(PROVIDED MATERIAL)
——

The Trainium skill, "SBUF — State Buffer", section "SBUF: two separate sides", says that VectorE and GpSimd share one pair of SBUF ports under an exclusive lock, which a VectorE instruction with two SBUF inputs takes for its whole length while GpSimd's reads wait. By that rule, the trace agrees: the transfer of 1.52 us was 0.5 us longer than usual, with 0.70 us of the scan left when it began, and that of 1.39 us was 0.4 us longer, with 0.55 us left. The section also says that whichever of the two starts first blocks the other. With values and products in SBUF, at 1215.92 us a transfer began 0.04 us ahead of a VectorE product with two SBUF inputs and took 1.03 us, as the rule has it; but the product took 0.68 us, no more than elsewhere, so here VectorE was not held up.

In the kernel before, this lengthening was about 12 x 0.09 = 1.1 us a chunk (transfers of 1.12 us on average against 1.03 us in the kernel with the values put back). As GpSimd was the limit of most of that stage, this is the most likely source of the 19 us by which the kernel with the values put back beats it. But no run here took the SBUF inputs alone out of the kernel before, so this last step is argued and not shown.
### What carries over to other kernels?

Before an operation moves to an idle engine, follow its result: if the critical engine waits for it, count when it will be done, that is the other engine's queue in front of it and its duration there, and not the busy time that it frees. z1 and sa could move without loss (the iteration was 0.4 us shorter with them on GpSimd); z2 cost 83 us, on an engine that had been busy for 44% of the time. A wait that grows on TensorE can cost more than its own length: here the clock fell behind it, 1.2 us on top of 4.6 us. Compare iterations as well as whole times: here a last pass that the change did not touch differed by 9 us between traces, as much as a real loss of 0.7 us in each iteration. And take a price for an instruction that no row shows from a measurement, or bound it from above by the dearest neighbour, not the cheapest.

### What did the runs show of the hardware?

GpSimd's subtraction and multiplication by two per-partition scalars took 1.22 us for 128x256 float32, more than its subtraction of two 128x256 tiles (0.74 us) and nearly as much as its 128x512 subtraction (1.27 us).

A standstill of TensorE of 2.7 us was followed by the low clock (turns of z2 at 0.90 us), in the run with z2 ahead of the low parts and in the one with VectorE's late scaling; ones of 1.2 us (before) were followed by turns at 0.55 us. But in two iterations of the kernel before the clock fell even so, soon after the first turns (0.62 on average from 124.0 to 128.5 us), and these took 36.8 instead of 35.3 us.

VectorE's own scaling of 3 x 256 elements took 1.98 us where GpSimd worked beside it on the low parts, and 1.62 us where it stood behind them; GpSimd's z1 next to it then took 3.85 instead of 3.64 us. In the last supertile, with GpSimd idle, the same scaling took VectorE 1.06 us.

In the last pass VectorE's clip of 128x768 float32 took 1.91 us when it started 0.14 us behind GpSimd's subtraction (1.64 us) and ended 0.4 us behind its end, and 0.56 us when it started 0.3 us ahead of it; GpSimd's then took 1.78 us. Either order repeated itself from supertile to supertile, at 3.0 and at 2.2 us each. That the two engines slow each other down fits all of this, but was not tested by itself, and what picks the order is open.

——

(WHAT THE TASK REQUIRES) Copy out the whole listing exactly.

(RESPONSE AREA)
The Trainium skill, "SBUF — State Buffer", section "SBUF: two separate sides", says that VectorE and GpSimd share one pair of SBUF ports under an exclusive lock, which a VectorE instruction with two SBUF inputs takes for its whole length while GpSimd's reads wait. By that rule, the trace agrees: the transfer of 1.52 us was 0.5 us longer than usual, with 0.70 us of the scan left when it began, and that of 1.39 us was 0.4 us longer, with 0.55 us left. The section also says that whichever of the two starts first blocks the other. With values and products in SBUF, at 1215.92 us a transfer began 0.04 us ahead of a VectorE product with two SBUF inputs and took 1.03 us, as the rule has it; but the product took 0.68 us, no more than elsewhere, so here VectorE was not held up.

In the kernel before, this lengthening was about 12 x 0.09 = 1.1 us a chunk (transfers of 1.12 us on average against 1.03 us in the kernel with the values put back). As GpSimd was the limit of most of that stage, this is the most likely source of the 19 us by which the kernel with the values put back beats it. But no run here took the SBUF inputs alone out of the kernel before, so this last step is argued and not shown.
### What carries over to other kernels?

Before an operation moves to an idle engine, follow its result: if the critical engine waits for it, count when it will be done, that is the other engine's queue in front of it and its duration there, and not the busy time that it frees. z1 and sa could move without loss (the iteration was 0.4 us shorter with them on GpSimd); z2 cost 83 us, on an engine that had been busy for 44% of the time. A wait that grows on TensorE can cost more than its own length: here the clock fell behind it, 1.2 us on top of 4.6 us. Compare iterations as well as whole times: here a last pass that the change did not touch differed by 9 us between traces, as much as a real loss of 0.7 us in each iteration. And take a price for an instruction that no row shows from a measurement, or bound it from above by the dearest neighbour, not the cheapest.

### What did the runs show of the hardware?

GpSimd's subtraction and multiplication by two per-partition scalars took 1.22 us for 128x256 float32, more than its subtraction of two 128x256 tiles (0.74 us) and nearly as much as its 128x512 subtraction (1.27 us).

A standstill of TensorE of 2.7 us was followed by the low clock (turns of z2 at 0.90 us), in the run with z2 ahead of the low parts and in the one with VectorE's late scaling; ones of 1.2 us (before) were followed by turns at 0.55 us. But in two iterations of the kernel before the clock fell even so, soon after the first turns (0.62 on average from 124.0 to 128.5 us), and these took 36.8 instead of 35.3 us.

VectorE's own scaling of 3 x 256 elements took 1.98 us where GpSimd worked beside it on the low parts, and 1.62 us where it stood behind them; GpSimd's z1 next to it then took 3.85 instead of 3.64 us. In the last supertile, with GpSimd idle, the same scaling took VectorE 1.06 us.

In the last pass VectorE's clip of 128x768 float32 took 1.91 us when it started 0.14 us behind GpSimd's subtraction (1.64 us) and ended 0.4 us behind its end, and 0.56 us when it started 0.3 us ahead of it; GpSimd's then took 1.78 us. Either order repeated itself from supertile to supertile, at 3.0 and at 2.2 us each. That the two engines slow each other down fits all of this, but was not tested by itself, and what picks the order is open.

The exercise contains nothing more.